Problem statement: Both the line containing "Verdict before the" and the line containing "Current Instruction I-893" belong to the span. Output exactly that span from the listing below, and nothing outside it.

Records to use:
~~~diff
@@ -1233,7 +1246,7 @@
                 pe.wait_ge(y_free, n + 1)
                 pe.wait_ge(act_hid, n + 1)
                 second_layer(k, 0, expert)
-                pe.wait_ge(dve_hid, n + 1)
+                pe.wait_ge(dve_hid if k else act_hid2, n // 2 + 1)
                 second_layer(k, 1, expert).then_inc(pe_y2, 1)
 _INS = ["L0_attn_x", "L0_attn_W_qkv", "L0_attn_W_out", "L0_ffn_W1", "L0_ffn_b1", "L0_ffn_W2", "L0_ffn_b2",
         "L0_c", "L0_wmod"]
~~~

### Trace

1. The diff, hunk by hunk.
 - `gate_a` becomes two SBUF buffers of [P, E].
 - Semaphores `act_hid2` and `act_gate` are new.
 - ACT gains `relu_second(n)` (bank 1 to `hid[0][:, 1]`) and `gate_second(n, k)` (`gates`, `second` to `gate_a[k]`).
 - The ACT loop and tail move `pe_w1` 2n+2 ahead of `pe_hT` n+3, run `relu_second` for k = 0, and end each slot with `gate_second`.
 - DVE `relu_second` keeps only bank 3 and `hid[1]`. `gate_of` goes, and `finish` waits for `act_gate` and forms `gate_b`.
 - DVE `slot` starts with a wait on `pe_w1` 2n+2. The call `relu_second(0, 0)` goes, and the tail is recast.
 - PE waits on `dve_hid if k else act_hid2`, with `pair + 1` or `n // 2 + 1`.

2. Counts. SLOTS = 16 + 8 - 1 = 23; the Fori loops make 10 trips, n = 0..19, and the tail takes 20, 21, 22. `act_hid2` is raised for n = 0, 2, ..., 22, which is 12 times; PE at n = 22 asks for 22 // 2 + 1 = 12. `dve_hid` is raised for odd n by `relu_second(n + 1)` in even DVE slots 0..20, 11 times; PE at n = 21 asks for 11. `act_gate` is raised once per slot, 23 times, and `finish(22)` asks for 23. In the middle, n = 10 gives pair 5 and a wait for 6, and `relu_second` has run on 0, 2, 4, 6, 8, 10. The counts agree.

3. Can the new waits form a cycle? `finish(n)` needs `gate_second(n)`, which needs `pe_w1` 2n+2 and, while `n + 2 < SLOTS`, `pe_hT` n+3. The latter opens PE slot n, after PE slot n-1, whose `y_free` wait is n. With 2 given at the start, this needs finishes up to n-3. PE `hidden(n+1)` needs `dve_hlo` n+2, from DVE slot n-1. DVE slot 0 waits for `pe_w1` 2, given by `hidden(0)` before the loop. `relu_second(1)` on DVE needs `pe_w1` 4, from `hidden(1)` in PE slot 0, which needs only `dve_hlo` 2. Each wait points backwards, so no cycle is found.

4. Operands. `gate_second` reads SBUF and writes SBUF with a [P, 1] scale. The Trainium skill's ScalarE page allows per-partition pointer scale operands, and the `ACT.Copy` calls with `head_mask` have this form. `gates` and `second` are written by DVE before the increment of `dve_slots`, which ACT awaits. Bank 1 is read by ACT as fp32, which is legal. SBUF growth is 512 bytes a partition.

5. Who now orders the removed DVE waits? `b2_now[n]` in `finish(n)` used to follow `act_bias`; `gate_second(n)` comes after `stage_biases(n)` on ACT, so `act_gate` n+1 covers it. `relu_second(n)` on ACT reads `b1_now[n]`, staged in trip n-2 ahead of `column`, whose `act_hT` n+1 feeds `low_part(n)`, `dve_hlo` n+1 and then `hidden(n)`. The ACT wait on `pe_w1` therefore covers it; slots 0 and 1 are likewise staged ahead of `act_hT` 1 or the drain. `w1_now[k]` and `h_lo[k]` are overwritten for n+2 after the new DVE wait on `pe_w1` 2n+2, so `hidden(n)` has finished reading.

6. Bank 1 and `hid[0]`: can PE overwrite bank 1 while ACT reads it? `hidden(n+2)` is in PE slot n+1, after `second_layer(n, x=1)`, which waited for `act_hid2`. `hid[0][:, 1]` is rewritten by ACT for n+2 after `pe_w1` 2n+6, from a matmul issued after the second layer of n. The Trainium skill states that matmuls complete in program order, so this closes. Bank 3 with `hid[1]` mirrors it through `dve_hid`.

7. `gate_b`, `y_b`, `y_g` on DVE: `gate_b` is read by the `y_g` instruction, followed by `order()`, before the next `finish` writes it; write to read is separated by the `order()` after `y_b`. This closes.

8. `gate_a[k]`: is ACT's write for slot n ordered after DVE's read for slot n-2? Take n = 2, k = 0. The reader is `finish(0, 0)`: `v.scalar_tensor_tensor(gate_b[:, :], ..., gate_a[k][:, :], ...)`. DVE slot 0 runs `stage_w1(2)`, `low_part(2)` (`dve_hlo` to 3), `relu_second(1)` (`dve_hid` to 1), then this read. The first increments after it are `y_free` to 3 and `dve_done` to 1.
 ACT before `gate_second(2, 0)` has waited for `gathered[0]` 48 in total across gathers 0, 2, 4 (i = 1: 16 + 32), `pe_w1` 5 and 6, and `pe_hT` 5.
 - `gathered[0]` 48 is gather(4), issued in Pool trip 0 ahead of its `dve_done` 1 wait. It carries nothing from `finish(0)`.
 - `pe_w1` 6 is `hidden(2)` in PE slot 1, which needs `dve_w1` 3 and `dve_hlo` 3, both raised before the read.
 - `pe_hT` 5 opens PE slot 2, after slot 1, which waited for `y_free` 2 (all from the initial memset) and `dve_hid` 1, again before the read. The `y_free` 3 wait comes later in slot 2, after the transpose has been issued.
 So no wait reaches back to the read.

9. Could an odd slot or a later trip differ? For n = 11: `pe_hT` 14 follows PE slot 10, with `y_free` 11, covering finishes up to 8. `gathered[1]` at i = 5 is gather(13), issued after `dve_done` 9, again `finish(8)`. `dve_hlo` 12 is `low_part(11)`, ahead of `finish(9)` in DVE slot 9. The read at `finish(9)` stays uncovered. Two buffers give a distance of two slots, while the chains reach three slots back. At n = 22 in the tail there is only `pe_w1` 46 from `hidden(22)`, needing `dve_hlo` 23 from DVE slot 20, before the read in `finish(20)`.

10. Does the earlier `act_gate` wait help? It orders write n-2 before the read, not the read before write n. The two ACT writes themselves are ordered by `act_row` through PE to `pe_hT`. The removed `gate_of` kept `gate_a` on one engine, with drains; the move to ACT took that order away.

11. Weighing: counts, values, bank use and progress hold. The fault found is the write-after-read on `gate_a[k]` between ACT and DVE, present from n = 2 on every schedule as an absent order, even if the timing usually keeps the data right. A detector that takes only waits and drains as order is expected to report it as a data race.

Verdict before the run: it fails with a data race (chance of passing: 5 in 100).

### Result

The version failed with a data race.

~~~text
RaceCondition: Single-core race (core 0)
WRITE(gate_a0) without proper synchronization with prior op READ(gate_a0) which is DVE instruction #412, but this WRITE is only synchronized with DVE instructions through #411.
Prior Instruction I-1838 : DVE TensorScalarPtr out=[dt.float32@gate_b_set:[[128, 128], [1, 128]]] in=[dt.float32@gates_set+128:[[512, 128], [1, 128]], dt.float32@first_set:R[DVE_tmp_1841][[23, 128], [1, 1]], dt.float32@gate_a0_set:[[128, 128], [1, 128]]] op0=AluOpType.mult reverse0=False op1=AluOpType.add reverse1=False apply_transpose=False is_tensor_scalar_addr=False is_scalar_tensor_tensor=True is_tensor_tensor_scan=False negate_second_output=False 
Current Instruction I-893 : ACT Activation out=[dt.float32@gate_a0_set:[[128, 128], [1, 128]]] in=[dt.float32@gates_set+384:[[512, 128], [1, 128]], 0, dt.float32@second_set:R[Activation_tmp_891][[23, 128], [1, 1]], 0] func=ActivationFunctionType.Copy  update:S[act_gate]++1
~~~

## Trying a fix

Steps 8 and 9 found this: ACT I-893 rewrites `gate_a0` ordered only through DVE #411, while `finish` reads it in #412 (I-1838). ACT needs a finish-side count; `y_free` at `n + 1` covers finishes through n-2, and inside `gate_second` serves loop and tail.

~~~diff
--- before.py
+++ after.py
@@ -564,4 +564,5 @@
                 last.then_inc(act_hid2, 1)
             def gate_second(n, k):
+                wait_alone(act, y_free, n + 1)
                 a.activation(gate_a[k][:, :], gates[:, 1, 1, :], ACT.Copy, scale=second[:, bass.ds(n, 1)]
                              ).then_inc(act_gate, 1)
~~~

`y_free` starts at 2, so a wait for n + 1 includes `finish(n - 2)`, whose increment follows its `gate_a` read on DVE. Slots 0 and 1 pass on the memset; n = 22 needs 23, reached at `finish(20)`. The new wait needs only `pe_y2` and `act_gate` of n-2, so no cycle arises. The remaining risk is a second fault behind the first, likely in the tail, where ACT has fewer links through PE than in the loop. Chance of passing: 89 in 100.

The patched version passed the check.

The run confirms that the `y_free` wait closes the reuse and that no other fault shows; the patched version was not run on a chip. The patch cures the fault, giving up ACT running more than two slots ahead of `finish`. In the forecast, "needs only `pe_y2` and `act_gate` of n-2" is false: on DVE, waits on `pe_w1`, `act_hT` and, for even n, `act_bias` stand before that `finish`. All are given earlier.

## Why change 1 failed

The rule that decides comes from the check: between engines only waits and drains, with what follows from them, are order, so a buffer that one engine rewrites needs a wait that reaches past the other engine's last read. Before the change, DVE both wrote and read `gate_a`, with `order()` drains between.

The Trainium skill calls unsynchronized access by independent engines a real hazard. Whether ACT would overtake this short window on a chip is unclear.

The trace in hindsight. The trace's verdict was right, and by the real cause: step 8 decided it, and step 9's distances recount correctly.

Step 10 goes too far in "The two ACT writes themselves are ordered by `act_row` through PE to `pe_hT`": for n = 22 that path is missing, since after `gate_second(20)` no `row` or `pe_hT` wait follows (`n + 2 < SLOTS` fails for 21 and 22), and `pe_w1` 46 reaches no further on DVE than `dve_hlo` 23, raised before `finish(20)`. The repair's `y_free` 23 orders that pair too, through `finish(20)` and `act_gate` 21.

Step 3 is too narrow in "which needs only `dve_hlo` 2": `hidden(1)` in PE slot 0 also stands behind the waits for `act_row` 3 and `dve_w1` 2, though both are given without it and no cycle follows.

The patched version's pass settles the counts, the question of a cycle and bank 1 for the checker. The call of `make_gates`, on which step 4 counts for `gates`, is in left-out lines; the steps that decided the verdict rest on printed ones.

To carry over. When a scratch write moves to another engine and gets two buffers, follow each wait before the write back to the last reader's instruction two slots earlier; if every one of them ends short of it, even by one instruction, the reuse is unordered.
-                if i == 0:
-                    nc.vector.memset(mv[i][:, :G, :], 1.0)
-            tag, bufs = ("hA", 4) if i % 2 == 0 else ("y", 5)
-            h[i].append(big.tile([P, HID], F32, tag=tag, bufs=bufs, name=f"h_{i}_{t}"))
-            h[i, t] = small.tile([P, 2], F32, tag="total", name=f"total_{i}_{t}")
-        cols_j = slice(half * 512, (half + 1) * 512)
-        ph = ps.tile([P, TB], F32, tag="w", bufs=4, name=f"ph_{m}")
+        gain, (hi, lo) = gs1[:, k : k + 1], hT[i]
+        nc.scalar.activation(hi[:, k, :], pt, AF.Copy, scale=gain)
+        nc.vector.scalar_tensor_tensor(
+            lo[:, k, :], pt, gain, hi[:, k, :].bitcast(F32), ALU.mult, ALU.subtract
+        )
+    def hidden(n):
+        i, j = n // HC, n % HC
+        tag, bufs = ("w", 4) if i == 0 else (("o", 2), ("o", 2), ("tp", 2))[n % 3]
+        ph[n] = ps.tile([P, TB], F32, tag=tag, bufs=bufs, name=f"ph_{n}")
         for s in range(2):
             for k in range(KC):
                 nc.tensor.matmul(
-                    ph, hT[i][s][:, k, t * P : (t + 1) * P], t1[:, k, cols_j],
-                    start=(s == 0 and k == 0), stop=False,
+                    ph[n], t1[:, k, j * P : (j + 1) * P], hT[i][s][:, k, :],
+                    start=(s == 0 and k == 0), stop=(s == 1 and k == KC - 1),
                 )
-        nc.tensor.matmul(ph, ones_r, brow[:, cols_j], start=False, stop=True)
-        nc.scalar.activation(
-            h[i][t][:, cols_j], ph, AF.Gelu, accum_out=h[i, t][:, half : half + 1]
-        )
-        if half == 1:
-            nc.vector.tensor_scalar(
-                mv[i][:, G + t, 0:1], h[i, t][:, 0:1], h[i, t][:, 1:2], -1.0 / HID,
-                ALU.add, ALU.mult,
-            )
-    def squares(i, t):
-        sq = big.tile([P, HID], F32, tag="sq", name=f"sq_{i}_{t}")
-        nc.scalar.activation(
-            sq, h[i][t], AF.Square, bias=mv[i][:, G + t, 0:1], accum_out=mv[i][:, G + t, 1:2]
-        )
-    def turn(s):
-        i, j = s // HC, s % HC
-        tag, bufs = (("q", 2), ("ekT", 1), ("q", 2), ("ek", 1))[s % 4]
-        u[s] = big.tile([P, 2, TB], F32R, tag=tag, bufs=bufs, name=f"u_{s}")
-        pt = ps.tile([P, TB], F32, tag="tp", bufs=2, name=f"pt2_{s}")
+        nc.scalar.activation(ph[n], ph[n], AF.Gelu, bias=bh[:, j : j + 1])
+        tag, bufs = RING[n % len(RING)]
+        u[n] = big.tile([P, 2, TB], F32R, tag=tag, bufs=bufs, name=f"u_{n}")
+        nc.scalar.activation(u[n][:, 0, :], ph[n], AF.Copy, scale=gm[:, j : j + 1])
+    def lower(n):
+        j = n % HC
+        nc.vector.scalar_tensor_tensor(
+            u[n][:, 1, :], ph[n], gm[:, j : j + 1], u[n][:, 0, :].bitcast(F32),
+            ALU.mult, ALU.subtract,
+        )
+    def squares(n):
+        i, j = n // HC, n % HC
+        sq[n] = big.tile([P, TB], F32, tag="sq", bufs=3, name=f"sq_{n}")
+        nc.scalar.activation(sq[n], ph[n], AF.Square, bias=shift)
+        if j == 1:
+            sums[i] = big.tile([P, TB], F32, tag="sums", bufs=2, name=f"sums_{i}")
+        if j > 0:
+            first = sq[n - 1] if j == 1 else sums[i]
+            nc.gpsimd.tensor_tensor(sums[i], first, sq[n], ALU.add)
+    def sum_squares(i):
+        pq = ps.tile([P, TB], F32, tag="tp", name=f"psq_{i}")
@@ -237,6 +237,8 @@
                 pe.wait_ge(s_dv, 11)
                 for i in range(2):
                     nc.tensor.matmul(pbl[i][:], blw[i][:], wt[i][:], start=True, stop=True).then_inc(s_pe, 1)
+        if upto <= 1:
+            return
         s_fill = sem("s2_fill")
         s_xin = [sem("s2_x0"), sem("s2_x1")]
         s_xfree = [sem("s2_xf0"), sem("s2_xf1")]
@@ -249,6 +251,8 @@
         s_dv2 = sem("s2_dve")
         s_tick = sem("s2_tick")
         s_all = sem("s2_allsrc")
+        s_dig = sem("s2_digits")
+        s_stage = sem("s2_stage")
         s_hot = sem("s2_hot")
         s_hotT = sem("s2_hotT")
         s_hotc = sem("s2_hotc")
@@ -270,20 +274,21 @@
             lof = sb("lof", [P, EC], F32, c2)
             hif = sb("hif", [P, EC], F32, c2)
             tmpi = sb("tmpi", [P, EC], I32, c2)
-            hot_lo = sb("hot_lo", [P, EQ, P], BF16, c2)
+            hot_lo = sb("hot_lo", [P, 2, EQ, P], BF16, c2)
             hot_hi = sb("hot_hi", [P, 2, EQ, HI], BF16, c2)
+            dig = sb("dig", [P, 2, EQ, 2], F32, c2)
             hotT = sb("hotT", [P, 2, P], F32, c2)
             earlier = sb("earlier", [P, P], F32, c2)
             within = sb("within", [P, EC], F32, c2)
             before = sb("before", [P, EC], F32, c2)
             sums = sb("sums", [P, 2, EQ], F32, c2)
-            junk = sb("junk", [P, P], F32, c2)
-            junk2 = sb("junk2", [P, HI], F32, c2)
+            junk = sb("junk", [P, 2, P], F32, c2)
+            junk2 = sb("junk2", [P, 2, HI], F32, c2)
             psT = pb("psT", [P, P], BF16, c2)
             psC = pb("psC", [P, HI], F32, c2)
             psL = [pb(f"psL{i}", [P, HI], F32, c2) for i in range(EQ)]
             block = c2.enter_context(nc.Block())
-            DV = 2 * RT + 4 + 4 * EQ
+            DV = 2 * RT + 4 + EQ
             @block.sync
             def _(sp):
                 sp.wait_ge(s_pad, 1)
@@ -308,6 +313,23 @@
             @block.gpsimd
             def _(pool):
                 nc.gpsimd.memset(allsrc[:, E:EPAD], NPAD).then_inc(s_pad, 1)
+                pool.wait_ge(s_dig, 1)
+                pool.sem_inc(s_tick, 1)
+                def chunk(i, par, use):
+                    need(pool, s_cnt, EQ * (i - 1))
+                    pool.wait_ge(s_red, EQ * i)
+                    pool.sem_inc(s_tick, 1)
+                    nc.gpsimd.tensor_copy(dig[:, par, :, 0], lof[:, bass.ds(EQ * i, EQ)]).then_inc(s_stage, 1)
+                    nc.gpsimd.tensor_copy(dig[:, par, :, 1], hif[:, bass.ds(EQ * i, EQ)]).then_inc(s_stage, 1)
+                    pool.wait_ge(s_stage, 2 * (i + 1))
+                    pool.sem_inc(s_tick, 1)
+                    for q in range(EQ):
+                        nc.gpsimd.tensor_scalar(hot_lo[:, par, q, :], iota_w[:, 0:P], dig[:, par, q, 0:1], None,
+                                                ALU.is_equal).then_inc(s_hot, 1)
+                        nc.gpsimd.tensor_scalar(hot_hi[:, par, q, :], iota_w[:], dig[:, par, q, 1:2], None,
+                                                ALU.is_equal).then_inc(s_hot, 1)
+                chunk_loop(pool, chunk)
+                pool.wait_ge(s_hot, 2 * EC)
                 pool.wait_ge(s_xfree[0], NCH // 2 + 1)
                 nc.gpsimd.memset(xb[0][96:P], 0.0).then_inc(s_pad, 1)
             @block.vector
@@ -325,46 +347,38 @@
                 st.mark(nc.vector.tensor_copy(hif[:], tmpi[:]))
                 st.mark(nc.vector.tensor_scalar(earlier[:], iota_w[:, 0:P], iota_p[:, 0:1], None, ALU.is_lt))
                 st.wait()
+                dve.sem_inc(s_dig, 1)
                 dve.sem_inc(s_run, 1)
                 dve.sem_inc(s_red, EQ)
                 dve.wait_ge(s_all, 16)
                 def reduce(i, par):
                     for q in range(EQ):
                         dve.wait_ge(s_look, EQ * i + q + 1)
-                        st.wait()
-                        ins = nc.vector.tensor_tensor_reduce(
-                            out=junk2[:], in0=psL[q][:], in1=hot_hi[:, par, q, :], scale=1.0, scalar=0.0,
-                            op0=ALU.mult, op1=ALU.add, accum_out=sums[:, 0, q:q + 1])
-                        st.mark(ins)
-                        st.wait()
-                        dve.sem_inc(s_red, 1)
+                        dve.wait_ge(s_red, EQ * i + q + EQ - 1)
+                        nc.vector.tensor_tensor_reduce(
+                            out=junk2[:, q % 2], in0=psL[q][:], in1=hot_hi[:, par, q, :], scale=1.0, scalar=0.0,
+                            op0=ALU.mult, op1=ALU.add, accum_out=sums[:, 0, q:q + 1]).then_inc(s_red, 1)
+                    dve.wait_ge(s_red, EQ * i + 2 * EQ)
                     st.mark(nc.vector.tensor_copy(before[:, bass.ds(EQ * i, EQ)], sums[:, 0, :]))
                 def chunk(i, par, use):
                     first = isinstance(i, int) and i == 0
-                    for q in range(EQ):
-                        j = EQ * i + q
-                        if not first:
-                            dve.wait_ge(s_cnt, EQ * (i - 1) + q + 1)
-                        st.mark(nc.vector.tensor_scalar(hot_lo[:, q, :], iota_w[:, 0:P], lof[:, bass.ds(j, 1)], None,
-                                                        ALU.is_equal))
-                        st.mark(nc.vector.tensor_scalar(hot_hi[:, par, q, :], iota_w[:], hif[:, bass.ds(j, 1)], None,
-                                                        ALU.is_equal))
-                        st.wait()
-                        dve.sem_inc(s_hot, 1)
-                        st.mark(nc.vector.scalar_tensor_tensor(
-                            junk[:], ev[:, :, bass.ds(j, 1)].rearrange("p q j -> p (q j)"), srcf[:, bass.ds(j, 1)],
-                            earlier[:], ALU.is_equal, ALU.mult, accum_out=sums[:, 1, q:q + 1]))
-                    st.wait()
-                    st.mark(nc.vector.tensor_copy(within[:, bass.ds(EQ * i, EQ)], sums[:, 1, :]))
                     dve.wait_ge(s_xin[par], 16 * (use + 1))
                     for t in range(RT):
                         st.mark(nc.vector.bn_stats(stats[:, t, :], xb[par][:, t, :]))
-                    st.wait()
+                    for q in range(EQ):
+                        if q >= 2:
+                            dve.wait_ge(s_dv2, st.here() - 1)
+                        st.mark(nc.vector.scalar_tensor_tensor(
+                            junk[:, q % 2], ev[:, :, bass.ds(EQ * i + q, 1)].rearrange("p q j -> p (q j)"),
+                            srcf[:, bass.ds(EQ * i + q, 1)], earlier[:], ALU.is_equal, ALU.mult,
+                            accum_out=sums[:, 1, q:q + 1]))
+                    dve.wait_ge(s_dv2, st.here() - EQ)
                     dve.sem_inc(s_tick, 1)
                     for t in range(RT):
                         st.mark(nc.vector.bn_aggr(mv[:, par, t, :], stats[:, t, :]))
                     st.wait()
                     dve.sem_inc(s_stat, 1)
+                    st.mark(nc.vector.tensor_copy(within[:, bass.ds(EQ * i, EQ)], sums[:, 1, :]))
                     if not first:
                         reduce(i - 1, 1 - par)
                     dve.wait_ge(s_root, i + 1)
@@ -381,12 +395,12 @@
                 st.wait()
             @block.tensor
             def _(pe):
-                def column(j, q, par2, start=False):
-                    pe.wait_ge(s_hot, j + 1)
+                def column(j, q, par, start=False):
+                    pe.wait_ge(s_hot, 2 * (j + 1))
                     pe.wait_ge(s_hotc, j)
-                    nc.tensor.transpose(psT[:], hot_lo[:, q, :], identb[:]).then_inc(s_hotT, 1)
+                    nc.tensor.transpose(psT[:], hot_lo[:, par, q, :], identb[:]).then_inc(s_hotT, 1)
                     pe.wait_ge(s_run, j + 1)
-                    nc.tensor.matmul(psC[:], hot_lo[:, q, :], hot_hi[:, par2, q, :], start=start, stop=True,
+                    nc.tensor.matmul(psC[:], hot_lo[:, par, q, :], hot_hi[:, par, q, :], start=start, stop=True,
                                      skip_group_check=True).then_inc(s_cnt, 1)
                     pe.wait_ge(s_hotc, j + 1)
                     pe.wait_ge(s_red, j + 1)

Exercise answer:
Verdict before the run: it fails with a data race (chance of passing: 5 in 100).

### Result

The version failed with a data race.

~~~text
RaceCondition: Single-core race (core 0)
WRITE(gate_a0) without proper synchronization with prior op READ(gate_a0) which is DVE instruction #412, but this WRITE is only synchronized with DVE instructions through #411.
Prior Instruction I-1838 : DVE TensorScalarPtr out=[dt.float32@gate_b_set:[[128, 128], [1, 128]]] in=[dt.float32@gates_set+128:[[512, 128], [1, 128]], dt.float32@first_set:R[DVE_tmp_1841][[23, 128], [1, 1]], dt.float32@gate_a0_set:[[128, 128], [1, 128]]] op0=AluOpType.mult reverse0=False op1=AluOpType.add reverse1=False apply_transpose=False is_tensor_scalar_addr=False is_scalar_tensor_tensor=True is_tensor_tensor_scan=False negate_second_output=False 
Current Instruction I-893 : ACT Activation out=[dt.float32@gate_a0_set:[[128, 128], [1, 128]]] in=[dt.float32@gates_set+384:[[512, 128], [1, 128]], 0, dt.float32@second_set:R[Activation_tmp_891][[23, 128], [1, 1]], 0] func=ActivationFunctionType.Copy  update:S[act_gate]++1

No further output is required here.